• AIM OF THE EXERCISE:
Each line in the records that mentions the word "runs" needs to be listed.

####

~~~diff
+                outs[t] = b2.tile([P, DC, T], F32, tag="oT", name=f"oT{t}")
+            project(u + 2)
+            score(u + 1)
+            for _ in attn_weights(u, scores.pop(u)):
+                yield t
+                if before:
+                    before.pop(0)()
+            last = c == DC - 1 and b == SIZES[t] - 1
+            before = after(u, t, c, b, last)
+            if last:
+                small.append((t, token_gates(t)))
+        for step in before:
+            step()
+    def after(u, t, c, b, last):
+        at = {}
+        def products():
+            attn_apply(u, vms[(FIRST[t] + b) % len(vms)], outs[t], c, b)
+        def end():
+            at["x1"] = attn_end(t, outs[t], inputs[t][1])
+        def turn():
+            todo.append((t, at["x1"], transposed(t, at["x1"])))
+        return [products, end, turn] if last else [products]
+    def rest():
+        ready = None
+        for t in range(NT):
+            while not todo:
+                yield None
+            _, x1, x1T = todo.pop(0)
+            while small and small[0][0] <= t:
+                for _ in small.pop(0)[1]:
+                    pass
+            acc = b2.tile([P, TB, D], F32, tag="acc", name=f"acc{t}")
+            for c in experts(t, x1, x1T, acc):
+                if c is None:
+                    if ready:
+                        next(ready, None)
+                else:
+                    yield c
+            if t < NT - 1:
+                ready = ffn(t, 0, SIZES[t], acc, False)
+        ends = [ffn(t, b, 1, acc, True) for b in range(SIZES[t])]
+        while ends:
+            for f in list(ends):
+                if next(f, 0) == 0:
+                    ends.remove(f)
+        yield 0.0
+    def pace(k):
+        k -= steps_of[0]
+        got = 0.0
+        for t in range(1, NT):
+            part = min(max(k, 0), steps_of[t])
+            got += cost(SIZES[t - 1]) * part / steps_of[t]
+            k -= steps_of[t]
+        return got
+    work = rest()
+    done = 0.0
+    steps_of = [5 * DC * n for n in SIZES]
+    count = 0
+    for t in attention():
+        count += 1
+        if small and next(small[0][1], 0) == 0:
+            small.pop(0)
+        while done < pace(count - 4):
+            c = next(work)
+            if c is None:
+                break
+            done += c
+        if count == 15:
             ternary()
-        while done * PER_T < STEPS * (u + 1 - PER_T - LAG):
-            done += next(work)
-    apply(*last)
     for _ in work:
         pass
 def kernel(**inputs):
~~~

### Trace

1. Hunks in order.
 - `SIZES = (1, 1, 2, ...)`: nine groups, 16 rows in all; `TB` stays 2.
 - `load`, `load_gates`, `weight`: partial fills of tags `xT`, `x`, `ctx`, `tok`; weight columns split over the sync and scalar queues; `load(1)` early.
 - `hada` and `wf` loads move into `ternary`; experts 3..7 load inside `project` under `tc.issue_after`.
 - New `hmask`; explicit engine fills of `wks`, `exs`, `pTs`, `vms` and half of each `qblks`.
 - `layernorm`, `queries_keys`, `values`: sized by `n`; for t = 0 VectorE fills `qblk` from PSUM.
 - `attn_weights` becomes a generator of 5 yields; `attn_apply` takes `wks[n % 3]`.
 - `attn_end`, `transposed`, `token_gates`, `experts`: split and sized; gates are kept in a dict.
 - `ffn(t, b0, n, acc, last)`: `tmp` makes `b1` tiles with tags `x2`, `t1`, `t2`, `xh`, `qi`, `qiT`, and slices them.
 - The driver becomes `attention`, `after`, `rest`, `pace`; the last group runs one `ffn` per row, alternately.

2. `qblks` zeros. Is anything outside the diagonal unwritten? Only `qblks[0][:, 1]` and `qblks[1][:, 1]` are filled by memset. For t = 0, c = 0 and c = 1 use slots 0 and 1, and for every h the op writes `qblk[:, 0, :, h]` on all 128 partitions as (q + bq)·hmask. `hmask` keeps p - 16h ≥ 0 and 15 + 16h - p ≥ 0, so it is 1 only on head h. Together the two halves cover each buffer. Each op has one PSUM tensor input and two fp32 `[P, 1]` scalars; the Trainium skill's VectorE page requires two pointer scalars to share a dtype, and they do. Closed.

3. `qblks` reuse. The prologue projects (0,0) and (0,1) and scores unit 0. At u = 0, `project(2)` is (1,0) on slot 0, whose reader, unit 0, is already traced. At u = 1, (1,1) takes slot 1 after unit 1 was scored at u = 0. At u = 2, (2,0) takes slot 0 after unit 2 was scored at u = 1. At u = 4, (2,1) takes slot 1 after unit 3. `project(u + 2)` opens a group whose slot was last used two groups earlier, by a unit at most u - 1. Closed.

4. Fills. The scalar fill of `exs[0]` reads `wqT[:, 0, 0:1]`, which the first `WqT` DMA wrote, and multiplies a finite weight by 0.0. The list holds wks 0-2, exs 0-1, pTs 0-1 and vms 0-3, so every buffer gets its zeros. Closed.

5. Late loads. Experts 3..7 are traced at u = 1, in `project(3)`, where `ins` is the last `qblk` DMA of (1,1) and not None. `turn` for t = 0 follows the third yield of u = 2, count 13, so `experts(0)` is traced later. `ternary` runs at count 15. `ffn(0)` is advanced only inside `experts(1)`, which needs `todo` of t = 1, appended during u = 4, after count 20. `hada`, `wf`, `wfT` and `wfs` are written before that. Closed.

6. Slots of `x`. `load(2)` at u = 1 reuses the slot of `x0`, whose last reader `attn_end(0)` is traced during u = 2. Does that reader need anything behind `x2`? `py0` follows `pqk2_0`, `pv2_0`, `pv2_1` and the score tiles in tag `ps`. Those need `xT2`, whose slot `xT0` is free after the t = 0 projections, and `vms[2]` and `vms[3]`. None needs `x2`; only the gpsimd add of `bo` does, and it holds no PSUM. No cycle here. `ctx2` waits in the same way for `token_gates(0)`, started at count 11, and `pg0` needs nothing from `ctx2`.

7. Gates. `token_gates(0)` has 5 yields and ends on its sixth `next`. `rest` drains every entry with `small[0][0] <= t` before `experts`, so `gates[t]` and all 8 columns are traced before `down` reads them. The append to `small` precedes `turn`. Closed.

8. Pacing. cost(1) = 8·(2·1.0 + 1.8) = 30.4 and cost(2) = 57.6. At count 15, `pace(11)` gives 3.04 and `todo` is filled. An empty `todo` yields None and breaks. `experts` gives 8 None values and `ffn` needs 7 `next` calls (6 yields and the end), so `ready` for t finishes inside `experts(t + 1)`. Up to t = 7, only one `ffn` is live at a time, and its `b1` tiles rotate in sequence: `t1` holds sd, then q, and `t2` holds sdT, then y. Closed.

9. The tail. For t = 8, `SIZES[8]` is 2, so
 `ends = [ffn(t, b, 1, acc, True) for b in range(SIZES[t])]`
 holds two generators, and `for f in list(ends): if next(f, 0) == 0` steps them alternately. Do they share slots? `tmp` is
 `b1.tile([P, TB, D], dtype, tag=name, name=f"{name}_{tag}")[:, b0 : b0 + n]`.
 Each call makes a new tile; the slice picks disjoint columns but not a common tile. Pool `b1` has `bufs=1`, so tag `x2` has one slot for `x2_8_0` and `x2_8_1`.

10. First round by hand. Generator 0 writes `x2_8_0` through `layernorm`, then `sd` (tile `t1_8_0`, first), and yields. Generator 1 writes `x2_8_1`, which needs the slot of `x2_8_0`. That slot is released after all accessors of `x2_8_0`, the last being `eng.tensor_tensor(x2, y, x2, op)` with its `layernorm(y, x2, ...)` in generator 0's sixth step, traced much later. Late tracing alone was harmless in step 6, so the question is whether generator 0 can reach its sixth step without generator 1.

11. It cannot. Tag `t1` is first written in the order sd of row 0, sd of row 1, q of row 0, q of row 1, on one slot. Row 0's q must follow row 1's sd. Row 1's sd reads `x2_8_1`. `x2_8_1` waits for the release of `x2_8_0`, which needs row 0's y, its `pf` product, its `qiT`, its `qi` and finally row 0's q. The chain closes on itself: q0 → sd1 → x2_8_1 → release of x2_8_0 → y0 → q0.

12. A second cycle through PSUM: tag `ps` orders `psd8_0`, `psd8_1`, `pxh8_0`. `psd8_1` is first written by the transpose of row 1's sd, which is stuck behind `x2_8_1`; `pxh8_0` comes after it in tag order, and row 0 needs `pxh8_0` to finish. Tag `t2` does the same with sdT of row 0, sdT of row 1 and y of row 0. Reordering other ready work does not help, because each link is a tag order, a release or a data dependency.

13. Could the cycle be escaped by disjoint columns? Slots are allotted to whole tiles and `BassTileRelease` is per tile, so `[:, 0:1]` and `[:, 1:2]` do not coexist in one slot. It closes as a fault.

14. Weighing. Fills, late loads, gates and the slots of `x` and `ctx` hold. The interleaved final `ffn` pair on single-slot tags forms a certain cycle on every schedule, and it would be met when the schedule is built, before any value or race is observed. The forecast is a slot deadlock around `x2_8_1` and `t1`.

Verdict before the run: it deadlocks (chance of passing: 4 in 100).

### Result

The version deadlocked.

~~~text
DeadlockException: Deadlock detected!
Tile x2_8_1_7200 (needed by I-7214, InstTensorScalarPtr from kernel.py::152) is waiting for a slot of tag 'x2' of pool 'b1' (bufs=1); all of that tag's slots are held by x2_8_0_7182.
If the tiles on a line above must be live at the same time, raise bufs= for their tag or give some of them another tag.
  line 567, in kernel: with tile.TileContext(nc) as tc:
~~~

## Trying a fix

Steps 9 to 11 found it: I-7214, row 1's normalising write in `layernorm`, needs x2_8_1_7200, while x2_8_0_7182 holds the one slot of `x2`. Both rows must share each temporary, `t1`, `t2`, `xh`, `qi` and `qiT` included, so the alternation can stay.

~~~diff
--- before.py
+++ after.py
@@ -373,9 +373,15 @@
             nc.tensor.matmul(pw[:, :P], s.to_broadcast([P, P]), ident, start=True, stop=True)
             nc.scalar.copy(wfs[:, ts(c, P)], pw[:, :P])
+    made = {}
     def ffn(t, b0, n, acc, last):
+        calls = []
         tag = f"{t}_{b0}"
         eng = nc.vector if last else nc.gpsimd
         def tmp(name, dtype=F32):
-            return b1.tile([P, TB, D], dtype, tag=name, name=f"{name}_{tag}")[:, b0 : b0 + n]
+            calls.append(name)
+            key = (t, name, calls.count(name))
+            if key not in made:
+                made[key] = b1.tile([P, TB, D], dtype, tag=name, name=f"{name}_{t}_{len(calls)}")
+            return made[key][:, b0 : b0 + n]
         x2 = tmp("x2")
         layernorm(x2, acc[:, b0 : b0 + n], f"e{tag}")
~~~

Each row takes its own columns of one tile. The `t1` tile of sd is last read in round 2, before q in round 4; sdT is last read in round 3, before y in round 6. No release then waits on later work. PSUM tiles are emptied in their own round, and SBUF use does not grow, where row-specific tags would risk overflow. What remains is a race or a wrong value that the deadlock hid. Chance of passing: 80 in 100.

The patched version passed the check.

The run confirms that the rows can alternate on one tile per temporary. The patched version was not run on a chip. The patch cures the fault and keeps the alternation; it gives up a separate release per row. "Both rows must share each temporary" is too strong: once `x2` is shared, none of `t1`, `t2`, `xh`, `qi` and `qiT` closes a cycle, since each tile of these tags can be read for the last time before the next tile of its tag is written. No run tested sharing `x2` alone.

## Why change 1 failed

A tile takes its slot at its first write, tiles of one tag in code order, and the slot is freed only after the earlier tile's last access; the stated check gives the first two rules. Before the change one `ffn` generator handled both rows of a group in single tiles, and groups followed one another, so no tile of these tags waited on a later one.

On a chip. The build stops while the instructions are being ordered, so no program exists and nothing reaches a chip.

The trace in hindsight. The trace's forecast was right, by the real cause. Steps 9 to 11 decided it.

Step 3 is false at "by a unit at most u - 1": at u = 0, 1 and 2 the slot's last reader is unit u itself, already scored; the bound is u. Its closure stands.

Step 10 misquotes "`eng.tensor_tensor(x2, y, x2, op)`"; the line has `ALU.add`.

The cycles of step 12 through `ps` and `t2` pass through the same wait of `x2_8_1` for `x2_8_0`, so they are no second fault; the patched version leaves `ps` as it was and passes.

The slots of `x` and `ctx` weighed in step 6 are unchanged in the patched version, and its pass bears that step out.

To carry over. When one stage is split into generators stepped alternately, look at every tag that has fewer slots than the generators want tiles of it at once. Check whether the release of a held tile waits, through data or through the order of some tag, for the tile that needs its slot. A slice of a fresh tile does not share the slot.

####

• RESPONSE TO THE EXERCISE:
 - The driver becomes `attention`, `after`, `rest`, `pace`; the last group runs one `ffn` per row, alternately.
5. Late loads. Experts 3..7 are traced at u = 1, in `project(3)`, where `ins` is the last `qblk` DMA of (1,1) and not None. `turn` for t = 0 follows the third yield of u = 2, count 13, so `experts(0)` is traced later. `ternary` runs at count 15. `ffn(0)` is advanced only inside `experts(1)`, which needs `todo` of t = 1, appended during u = 4, after count 20. `hada`, `wf`, `wfT` and `wfs` are written before that. Closed.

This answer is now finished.